» **Work required**
In the entries below, find the line with "dve.wait_ge(s_cnt, 7 * q + 7)" and the line with "# ... lines 357 to 363 left out". Return those two lines and all lines between them, exactly.
━━━ Available data ━━━
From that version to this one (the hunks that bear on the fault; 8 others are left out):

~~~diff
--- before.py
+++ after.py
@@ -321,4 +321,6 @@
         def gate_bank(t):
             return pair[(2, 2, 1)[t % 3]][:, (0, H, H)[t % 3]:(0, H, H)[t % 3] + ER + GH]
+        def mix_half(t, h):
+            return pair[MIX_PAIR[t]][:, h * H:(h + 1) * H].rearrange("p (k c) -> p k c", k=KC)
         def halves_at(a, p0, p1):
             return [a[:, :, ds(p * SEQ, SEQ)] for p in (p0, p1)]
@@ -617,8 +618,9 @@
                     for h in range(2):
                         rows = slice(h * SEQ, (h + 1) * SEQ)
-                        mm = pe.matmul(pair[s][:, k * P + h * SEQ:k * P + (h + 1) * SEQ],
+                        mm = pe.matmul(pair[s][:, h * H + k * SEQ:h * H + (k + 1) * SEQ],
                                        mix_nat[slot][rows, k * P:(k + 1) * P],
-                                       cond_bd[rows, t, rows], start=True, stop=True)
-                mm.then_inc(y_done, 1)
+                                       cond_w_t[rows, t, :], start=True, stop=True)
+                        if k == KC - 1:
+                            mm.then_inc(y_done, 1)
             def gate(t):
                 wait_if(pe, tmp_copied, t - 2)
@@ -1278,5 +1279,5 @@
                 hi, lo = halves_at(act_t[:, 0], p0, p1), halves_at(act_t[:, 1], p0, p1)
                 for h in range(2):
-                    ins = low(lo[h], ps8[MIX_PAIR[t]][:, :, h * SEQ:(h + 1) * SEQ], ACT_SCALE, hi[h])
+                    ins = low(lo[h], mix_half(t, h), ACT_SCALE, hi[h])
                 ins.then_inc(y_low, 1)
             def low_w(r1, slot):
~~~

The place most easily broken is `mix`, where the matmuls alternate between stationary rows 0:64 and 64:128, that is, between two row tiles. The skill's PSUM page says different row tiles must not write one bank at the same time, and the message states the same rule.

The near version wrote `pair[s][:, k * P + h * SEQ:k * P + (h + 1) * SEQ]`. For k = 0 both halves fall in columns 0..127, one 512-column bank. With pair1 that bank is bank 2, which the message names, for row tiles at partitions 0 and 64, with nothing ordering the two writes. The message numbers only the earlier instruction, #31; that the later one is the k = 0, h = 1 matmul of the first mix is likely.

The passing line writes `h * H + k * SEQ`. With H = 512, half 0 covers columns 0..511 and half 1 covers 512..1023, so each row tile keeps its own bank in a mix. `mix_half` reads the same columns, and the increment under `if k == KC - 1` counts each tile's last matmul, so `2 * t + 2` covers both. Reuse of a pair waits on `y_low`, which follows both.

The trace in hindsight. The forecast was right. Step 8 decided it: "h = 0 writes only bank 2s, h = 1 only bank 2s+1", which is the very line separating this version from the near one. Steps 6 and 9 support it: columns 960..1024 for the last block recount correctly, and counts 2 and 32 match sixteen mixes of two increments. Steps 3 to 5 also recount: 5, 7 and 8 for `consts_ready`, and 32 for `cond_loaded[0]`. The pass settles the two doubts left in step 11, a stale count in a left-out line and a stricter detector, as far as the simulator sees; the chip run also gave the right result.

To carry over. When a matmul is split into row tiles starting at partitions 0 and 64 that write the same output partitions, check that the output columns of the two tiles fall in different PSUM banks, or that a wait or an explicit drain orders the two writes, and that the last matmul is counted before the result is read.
━━━
━━━ Available data ━━━
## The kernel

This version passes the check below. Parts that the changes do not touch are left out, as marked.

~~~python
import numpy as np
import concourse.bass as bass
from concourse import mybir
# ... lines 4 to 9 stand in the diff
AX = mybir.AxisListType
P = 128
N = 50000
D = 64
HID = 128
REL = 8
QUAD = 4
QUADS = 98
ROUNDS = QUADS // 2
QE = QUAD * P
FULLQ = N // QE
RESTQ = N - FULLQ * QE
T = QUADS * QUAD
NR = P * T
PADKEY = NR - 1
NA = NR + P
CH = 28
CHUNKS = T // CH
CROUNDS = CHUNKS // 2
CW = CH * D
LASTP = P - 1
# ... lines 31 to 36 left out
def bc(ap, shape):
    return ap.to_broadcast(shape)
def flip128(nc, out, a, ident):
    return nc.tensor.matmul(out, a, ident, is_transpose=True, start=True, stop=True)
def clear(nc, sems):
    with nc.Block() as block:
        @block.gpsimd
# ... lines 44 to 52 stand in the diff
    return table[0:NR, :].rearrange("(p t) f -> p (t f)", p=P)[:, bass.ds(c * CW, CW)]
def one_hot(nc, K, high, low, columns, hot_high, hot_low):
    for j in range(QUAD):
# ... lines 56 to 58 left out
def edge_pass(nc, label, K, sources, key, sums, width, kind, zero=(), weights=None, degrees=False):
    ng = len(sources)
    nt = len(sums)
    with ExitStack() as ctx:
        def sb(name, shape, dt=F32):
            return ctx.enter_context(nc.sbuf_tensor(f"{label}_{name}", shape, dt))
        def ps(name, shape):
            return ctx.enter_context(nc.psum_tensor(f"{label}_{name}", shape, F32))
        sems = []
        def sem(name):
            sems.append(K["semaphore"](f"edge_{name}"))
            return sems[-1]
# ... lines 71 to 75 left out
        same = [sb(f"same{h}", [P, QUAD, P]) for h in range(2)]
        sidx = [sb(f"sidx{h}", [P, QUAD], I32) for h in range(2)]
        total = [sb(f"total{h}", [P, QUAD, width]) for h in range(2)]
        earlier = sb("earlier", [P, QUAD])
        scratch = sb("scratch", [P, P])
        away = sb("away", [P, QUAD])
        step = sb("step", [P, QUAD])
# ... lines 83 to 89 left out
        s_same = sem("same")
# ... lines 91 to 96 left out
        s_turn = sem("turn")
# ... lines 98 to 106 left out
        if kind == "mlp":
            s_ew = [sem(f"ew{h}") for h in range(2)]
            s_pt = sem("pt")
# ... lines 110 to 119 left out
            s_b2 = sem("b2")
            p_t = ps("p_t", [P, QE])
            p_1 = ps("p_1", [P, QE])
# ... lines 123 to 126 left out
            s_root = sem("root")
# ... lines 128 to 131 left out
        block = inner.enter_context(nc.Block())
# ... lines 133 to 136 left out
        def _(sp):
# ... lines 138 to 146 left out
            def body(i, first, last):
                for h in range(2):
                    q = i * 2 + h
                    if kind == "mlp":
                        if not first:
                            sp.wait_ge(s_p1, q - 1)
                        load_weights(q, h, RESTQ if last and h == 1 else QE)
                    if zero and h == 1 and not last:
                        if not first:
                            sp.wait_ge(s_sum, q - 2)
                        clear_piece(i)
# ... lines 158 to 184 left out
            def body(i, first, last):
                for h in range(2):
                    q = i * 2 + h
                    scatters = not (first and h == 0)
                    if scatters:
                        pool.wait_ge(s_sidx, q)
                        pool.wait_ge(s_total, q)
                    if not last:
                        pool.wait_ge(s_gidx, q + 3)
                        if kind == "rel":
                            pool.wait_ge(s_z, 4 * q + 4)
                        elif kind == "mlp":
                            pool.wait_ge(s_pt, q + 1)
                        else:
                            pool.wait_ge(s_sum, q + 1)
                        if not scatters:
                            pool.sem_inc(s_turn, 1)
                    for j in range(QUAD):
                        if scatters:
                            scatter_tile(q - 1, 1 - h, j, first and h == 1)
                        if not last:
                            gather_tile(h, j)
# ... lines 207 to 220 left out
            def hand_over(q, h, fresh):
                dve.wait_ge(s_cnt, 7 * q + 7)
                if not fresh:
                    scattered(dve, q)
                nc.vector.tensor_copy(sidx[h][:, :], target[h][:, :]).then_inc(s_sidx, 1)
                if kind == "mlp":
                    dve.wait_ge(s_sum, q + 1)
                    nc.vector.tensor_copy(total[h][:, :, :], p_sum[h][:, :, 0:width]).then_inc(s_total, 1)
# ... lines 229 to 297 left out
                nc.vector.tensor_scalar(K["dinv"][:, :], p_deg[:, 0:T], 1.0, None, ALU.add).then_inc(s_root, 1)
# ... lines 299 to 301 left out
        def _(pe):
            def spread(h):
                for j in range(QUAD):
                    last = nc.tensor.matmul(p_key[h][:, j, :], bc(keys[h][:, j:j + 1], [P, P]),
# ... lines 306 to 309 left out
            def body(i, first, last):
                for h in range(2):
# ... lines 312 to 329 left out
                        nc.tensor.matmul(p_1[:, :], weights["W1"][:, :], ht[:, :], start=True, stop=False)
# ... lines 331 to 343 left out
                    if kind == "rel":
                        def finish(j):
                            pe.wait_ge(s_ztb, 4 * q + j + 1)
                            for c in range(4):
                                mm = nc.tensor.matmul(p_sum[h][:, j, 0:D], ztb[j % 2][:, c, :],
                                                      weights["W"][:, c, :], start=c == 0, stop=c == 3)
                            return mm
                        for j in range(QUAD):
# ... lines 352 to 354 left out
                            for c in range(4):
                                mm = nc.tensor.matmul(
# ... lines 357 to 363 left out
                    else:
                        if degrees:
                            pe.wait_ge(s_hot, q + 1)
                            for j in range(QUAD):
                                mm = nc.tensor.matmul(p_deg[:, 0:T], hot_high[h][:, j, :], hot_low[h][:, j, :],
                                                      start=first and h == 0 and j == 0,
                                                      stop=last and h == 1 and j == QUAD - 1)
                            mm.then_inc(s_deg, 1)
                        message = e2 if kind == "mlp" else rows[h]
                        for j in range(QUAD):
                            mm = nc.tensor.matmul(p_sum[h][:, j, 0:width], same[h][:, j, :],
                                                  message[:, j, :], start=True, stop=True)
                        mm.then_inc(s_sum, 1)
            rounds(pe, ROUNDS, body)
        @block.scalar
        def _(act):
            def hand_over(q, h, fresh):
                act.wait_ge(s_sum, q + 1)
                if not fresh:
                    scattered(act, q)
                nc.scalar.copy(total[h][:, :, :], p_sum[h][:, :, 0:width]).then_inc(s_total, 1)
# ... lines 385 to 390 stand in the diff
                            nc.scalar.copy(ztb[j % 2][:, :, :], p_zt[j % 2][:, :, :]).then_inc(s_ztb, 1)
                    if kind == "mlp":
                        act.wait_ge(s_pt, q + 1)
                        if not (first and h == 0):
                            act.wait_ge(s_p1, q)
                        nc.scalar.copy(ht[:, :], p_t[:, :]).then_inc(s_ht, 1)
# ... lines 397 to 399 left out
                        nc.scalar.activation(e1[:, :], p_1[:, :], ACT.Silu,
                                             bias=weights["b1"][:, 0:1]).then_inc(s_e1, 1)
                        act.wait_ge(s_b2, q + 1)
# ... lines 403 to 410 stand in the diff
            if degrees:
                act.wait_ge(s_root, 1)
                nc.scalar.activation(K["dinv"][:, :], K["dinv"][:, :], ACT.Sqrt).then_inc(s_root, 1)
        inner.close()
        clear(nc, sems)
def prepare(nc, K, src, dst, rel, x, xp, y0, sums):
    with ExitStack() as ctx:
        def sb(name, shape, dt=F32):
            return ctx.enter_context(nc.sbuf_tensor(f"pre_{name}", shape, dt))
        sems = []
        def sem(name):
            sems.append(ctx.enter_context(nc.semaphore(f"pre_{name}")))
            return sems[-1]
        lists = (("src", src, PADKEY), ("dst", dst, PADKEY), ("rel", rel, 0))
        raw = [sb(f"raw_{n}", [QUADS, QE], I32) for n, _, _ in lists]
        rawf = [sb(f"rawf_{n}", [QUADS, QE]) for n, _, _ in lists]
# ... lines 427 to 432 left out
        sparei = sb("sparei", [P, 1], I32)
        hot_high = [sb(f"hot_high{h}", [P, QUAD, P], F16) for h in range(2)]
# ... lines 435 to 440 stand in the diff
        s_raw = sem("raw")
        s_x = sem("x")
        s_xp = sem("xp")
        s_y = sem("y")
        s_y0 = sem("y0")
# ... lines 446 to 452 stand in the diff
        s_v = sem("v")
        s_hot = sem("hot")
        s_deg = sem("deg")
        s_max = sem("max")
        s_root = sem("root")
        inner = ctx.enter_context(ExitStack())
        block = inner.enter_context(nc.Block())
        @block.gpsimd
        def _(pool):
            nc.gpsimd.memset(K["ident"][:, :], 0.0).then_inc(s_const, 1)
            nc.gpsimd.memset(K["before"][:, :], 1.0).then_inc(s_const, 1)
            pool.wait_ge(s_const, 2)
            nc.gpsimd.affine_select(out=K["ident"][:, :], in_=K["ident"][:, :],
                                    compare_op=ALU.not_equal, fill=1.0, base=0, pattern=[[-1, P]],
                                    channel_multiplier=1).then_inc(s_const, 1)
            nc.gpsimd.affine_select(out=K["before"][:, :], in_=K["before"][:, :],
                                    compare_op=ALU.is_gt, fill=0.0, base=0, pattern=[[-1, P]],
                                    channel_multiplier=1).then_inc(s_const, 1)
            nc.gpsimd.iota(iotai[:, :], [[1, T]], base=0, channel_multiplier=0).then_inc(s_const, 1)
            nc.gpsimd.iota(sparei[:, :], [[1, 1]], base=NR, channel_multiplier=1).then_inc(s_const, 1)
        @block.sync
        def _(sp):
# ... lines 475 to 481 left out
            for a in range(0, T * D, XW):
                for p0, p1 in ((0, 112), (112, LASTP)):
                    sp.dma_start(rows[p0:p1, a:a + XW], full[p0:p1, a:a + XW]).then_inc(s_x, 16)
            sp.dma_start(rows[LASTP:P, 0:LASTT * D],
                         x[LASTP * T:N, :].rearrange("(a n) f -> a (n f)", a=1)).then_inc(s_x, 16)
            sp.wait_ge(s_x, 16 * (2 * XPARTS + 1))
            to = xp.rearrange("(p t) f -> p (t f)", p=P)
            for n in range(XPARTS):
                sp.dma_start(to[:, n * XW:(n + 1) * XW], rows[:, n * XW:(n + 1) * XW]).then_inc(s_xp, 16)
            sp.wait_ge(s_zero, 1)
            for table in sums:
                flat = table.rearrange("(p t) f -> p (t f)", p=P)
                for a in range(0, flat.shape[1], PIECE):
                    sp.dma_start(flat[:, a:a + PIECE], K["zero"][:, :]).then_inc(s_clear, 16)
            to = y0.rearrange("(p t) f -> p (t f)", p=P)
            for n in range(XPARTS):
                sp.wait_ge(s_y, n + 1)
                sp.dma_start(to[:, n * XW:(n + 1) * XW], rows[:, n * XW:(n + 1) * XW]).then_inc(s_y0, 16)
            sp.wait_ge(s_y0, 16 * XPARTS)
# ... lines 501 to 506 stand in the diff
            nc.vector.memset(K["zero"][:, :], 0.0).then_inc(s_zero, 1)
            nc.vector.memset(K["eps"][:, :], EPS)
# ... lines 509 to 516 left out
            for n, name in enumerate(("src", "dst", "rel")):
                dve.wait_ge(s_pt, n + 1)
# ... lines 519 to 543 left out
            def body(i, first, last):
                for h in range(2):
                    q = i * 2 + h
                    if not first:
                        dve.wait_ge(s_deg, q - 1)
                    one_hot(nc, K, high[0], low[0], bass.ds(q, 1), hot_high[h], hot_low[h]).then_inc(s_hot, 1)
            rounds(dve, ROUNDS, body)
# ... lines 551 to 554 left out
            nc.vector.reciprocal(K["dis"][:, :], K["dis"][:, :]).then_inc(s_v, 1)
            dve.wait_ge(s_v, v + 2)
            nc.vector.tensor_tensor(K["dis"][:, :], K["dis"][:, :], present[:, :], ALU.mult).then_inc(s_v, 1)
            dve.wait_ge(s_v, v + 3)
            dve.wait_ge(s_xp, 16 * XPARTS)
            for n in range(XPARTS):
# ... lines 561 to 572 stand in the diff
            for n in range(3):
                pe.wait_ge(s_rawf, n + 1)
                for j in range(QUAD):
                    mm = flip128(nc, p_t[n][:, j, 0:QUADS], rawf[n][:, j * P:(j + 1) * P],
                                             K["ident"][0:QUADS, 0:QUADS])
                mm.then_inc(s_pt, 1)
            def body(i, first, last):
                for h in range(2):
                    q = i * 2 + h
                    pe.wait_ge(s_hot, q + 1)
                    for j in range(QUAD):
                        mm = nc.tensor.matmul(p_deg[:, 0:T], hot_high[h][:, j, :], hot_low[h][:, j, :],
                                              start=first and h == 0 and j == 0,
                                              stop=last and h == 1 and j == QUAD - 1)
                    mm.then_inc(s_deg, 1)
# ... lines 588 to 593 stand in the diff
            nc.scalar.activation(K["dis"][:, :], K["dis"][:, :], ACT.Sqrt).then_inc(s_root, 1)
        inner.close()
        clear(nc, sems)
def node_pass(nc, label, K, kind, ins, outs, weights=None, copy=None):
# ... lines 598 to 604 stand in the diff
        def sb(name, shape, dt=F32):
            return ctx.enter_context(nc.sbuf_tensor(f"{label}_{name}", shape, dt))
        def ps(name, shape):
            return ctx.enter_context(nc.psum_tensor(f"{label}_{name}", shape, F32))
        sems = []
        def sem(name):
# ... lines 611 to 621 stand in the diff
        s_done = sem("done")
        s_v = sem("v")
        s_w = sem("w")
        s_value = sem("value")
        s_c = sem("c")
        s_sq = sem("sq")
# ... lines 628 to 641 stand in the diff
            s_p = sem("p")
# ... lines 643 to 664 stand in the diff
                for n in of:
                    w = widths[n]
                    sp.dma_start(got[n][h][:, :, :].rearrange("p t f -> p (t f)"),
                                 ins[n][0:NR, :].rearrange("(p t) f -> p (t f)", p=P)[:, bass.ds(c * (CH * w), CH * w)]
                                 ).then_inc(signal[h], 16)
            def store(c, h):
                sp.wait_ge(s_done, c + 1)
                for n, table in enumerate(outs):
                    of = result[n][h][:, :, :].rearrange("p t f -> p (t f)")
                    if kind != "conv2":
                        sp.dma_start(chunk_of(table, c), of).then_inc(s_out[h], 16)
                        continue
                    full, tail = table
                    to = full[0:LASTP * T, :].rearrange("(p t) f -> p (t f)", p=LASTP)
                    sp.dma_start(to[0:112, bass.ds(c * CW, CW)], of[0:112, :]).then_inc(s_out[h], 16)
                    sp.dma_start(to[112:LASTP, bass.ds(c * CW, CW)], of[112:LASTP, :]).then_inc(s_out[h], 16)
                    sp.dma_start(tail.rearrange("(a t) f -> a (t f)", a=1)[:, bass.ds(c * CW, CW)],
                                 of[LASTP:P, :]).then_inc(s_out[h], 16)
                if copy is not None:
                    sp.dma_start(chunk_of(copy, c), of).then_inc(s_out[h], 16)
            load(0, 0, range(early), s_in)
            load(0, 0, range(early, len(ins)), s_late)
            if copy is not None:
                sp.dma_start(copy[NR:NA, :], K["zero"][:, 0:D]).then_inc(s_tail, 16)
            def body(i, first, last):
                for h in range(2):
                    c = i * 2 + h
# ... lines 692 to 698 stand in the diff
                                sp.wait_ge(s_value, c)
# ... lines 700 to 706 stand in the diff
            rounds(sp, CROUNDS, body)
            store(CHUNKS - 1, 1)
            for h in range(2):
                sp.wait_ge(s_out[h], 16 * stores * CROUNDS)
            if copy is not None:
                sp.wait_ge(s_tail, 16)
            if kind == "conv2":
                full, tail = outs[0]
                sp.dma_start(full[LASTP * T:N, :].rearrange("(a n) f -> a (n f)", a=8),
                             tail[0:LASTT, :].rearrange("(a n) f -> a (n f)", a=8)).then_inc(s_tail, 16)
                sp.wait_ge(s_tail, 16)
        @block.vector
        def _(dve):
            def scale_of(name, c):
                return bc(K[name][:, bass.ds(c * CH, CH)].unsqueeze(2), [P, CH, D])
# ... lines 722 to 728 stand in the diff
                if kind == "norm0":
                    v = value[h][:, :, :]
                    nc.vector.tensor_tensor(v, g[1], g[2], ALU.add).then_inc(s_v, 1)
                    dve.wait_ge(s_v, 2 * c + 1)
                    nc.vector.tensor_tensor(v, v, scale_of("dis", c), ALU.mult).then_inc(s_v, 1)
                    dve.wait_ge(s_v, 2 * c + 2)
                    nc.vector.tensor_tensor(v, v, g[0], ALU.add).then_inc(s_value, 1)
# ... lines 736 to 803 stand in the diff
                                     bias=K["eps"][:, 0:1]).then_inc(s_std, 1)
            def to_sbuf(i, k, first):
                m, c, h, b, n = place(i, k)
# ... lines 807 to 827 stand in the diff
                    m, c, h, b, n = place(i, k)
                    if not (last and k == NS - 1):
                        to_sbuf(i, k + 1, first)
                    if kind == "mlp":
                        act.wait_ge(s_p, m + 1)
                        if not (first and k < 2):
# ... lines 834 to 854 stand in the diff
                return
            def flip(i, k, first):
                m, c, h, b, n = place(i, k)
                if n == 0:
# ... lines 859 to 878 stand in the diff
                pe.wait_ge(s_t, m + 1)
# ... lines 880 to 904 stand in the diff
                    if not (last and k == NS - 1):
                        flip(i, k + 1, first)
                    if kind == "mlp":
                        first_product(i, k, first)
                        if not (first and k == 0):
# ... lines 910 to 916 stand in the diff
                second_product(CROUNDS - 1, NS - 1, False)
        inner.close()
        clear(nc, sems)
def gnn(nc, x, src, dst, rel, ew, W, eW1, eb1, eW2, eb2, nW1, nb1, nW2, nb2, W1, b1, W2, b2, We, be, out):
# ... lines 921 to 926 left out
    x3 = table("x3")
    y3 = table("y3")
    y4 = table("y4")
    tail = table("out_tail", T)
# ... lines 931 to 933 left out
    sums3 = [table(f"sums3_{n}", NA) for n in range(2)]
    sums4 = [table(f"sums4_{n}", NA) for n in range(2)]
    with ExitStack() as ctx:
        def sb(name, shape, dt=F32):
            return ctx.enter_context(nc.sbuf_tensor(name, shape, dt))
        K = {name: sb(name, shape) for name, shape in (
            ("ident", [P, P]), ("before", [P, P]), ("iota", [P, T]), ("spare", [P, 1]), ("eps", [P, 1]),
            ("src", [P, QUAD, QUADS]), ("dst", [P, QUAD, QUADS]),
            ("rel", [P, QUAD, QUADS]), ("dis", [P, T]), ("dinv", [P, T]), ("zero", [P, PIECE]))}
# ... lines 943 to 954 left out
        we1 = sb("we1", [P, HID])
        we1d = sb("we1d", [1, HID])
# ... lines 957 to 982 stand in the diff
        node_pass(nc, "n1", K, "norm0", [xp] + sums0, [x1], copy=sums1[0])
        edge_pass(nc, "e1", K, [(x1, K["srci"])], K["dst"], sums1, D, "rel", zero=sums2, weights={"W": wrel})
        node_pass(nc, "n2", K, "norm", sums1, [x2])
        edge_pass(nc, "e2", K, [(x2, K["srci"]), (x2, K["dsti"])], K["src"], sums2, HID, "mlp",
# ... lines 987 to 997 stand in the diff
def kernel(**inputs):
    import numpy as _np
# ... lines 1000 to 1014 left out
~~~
━━━
» **Answer space**
                dve.wait_ge(s_cnt, 7 * q + 7)
                if not fresh:
                    scattered(dve, q)
                nc.vector.tensor_copy(sidx[h][:, :], target[h][:, :]).then_inc(s_sidx, 1)
                if kind == "mlp":
                    dve.wait_ge(s_sum, q + 1)
                    nc.vector.tensor_copy(total[h][:, :, :], p_sum[h][:, :, 0:width]).then_inc(s_total, 1)
# ... lines 229 to 297 left out
                nc.vector.tensor_scalar(K["dinv"][:, :], p_deg[:, 0:T], 1.0, None, ALU.add).then_inc(s_root, 1)
# ... lines 299 to 301 left out
        def _(pe):
            def spread(h):
                for j in range(QUAD):
                    last = nc.tensor.matmul(p_key[h][:, j, :], bc(keys[h][:, j:j + 1], [P, P]),
# ... lines 306 to 309 left out
            def body(i, first, last):
                for h in range(2):
# ... lines 312 to 329 left out
                        nc.tensor.matmul(p_1[:, :], weights["W1"][:, :], ht[:, :], start=True, stop=False)
# ... lines 331 to 343 left out
                    if kind == "rel":
                        def finish(j):
                            pe.wait_ge(s_ztb, 4 * q + j + 1)
                            for c in range(4):
                                mm = nc.tensor.matmul(p_sum[h][:, j, 0:D], ztb[j % 2][:, c, :],
                                                      weights["W"][:, c, :], start=c == 0, stop=c == 3)
                            return mm
                        for j in range(QUAD):
# ... lines 352 to 354 left out
                            for c in range(4):
                                mm = nc.tensor.matmul(
# ... lines 357 to 363 left out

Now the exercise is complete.